GOAL OF THE EXERCISE ::
Hunt through the lines below for the string "STATS" and copy each one that has it.
*** WORKING DATA ***
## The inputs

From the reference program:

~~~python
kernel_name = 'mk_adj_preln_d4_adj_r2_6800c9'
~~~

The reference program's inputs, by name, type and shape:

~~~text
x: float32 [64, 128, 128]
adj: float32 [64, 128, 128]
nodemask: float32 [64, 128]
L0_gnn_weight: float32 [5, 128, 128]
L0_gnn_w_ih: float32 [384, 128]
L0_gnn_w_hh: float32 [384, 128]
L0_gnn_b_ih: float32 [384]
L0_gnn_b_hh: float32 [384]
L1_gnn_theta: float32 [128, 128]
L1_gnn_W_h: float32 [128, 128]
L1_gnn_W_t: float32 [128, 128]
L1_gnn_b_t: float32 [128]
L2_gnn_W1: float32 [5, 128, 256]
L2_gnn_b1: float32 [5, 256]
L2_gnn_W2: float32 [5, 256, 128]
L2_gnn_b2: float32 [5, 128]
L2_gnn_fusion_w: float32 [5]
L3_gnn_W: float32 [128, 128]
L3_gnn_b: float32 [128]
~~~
*** End of WORKING DATA ***
*** WORKING DATA ***
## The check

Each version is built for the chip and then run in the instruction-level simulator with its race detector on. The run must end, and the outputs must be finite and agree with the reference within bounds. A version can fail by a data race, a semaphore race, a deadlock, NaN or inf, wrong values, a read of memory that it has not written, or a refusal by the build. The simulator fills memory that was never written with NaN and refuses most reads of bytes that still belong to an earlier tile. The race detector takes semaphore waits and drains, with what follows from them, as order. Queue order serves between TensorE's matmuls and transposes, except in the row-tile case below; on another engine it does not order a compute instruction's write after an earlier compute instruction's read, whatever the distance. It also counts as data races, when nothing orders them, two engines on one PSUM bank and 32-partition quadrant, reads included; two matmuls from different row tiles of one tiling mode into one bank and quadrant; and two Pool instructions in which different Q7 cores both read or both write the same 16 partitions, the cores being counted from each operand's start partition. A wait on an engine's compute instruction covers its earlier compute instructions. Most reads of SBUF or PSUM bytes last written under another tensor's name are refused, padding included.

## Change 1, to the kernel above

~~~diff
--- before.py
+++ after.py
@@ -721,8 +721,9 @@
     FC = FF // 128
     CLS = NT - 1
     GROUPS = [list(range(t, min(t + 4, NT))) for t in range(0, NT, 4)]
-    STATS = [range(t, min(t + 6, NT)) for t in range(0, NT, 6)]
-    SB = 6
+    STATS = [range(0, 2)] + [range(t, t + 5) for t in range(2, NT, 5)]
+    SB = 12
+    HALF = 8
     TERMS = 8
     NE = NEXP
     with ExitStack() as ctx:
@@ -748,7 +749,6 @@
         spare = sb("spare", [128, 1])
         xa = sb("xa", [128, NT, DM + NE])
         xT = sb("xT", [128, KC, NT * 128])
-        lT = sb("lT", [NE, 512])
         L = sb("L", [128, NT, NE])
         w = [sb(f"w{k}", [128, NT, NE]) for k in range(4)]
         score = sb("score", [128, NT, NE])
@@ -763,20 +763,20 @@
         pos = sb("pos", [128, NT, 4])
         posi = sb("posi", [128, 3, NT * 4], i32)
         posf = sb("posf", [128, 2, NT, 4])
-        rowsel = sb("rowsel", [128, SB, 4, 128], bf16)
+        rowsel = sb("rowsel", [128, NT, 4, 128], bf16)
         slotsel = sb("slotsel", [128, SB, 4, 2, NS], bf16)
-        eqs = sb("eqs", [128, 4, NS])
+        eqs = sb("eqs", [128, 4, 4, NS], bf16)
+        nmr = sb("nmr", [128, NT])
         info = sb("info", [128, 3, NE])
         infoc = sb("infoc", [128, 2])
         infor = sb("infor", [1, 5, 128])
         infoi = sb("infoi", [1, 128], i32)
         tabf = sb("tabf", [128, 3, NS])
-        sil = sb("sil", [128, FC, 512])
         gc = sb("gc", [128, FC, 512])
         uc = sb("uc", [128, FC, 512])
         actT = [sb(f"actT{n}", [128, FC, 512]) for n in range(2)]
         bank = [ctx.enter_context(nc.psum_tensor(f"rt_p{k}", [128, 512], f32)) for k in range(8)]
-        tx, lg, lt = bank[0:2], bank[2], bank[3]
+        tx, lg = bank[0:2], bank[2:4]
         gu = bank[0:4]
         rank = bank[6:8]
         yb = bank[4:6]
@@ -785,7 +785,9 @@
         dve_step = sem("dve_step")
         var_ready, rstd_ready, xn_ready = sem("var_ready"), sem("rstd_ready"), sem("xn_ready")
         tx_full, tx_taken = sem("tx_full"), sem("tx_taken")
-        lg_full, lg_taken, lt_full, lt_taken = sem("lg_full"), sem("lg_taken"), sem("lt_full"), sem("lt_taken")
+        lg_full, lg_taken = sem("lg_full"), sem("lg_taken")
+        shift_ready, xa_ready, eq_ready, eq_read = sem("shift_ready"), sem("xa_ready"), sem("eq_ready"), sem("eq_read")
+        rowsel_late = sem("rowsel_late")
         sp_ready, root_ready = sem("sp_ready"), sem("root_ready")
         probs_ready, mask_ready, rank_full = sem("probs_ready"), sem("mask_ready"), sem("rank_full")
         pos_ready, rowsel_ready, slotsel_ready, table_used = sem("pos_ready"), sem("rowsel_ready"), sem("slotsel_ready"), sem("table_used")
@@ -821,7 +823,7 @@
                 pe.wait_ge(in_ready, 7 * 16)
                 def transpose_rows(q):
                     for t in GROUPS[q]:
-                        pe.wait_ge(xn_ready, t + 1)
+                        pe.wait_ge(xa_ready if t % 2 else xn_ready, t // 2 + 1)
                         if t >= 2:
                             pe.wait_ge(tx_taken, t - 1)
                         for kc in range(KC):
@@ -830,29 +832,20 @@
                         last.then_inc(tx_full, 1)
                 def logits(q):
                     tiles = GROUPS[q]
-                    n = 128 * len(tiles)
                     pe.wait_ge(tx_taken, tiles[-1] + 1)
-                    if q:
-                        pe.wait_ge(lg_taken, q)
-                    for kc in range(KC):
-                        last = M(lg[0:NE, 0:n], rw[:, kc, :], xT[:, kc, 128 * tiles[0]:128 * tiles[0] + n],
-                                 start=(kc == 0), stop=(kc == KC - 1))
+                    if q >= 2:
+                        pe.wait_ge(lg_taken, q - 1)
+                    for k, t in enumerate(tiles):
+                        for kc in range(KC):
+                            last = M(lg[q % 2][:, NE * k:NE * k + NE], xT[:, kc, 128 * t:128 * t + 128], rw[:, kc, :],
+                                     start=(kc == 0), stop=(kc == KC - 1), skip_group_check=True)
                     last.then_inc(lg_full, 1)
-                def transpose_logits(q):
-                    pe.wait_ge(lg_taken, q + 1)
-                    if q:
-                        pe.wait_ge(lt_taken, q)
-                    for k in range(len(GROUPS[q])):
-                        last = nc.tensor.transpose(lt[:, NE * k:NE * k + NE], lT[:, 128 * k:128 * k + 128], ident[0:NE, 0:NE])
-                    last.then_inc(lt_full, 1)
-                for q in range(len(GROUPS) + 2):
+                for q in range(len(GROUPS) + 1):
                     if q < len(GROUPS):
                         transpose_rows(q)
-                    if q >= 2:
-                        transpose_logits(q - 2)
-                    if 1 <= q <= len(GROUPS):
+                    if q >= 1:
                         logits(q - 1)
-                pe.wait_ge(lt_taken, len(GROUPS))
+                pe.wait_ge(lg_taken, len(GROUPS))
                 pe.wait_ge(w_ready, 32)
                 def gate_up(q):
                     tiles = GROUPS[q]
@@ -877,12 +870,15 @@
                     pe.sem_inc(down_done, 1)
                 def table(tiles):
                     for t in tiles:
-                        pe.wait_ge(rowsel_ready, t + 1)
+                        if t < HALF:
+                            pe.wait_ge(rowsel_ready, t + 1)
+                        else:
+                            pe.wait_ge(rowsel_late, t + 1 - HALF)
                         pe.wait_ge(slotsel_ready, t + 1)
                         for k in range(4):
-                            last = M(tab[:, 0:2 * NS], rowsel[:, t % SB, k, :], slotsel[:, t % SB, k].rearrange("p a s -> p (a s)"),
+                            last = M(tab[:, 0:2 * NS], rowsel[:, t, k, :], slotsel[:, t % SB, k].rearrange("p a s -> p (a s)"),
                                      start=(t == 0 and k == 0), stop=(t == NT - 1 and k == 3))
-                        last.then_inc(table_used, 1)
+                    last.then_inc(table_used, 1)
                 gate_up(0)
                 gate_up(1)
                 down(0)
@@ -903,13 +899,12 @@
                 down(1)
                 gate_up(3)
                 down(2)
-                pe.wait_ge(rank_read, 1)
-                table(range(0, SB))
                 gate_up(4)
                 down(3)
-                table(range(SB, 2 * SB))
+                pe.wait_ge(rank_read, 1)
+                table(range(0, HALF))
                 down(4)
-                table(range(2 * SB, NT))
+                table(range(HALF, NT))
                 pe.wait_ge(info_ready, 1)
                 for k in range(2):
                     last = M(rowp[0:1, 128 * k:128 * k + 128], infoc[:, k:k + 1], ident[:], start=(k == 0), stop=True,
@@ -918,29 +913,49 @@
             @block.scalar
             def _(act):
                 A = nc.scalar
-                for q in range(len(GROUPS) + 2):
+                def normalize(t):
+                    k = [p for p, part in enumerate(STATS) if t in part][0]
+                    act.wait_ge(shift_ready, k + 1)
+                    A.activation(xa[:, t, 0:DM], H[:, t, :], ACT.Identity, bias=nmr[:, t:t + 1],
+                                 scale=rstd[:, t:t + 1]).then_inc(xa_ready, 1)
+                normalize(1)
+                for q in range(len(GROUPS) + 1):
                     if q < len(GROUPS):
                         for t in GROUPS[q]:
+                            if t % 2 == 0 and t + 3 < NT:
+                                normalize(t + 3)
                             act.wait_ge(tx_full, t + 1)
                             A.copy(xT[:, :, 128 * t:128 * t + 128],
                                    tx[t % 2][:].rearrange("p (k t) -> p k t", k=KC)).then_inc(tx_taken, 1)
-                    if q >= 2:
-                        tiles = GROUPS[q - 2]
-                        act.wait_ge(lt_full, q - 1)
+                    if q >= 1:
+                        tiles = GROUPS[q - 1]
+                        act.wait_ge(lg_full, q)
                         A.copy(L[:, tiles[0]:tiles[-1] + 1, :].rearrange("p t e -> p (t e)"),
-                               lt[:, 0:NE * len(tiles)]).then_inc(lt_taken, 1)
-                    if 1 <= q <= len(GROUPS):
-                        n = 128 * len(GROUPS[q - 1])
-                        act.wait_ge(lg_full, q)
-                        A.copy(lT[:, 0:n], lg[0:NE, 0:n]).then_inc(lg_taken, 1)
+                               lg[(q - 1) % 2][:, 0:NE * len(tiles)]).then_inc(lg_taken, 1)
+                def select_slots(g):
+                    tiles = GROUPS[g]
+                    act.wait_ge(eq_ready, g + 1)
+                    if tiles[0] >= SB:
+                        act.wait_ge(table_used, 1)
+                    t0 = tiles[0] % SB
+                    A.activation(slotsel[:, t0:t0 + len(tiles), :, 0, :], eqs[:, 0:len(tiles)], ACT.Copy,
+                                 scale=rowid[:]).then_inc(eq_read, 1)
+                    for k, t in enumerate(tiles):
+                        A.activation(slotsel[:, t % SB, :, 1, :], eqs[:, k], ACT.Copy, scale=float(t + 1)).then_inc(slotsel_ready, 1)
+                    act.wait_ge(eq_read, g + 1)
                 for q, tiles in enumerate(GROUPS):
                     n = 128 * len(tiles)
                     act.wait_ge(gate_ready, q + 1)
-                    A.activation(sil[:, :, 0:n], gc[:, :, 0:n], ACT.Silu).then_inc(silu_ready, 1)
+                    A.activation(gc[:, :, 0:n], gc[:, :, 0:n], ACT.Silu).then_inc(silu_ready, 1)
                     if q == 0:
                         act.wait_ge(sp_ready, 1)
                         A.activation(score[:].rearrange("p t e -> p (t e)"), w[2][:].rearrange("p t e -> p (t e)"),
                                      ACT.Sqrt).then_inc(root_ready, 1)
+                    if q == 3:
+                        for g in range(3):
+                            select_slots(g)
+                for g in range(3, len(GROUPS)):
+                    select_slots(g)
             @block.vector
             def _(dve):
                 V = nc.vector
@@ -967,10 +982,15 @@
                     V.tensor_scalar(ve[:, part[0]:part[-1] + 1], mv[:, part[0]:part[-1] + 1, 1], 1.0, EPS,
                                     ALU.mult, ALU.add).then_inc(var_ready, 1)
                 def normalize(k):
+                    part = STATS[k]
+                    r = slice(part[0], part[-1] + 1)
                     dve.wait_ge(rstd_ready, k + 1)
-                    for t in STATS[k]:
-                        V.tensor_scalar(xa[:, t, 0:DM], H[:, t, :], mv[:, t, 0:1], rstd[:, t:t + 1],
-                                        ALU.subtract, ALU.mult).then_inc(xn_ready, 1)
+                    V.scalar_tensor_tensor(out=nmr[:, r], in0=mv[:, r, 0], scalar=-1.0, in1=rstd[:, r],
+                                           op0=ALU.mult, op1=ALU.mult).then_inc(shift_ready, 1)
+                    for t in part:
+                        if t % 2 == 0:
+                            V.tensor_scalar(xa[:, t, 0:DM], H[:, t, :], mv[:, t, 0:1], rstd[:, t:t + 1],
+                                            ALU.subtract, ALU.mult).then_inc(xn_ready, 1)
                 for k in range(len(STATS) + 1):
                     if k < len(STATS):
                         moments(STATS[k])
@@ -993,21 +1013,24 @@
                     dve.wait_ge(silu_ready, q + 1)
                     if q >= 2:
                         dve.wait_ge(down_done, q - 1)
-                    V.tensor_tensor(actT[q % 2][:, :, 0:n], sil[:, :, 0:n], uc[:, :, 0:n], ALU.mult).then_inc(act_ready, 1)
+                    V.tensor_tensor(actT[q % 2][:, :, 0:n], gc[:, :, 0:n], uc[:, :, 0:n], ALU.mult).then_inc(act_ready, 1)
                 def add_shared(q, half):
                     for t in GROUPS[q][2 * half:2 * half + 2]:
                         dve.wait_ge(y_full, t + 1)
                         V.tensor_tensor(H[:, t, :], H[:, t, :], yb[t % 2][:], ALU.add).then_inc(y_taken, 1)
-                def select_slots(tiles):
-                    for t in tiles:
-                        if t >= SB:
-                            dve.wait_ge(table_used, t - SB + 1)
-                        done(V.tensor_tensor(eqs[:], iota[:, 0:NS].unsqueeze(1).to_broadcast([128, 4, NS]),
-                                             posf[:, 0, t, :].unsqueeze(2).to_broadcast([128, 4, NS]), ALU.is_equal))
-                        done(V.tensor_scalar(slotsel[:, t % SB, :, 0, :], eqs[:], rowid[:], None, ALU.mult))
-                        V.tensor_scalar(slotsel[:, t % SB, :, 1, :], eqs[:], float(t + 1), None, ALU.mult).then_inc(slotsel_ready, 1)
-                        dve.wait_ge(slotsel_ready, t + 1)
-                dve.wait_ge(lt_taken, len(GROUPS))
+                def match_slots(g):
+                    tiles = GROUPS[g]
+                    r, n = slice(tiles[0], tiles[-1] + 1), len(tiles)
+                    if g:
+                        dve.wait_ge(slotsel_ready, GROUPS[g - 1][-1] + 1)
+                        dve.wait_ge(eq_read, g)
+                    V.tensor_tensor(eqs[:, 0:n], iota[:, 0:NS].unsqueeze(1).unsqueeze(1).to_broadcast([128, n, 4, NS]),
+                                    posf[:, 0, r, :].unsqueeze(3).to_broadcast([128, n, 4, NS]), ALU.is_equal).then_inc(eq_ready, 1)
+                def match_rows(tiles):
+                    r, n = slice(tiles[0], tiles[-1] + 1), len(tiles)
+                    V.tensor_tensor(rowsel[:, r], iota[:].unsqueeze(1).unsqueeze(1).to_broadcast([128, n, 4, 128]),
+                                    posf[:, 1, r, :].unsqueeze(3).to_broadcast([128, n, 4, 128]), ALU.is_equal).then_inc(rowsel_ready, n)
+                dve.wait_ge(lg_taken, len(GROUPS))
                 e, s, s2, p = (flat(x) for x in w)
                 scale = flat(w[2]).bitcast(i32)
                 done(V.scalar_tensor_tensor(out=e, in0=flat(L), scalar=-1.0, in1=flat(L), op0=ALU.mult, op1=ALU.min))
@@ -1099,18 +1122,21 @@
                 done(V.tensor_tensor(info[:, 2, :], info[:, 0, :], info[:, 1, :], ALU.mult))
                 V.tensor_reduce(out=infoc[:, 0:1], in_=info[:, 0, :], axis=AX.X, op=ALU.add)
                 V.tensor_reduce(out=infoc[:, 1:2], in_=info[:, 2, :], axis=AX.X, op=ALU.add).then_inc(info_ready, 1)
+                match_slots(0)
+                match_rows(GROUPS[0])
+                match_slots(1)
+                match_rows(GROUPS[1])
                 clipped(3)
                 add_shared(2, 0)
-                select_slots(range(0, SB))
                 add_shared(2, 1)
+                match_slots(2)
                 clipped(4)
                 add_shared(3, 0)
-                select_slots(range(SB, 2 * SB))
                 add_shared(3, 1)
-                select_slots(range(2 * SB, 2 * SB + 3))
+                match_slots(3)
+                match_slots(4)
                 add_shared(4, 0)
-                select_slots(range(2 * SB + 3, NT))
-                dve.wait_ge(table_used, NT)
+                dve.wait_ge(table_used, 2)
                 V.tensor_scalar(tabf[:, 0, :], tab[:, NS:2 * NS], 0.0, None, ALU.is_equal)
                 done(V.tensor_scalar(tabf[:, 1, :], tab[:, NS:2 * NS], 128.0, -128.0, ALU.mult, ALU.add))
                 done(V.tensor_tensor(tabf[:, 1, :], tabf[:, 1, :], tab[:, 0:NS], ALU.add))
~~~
*** End of WORKING DATA ***
EXERCISE ANSWER ::
-    STATS = [range(t, min(t + 6, NT)) for t in range(0, NT, 6)]
+    STATS = [range(0, 2)] + [range(t, t + 5) for t in range(2, NT, 5)]
+                    k = [p for p, part in enumerate(STATS) if t in part][0]
+                    part = STATS[k]
-                    for t in STATS[k]:
                 for k in range(len(STATS) + 1):
                     if k < len(STATS):
                         moments(STATS[k])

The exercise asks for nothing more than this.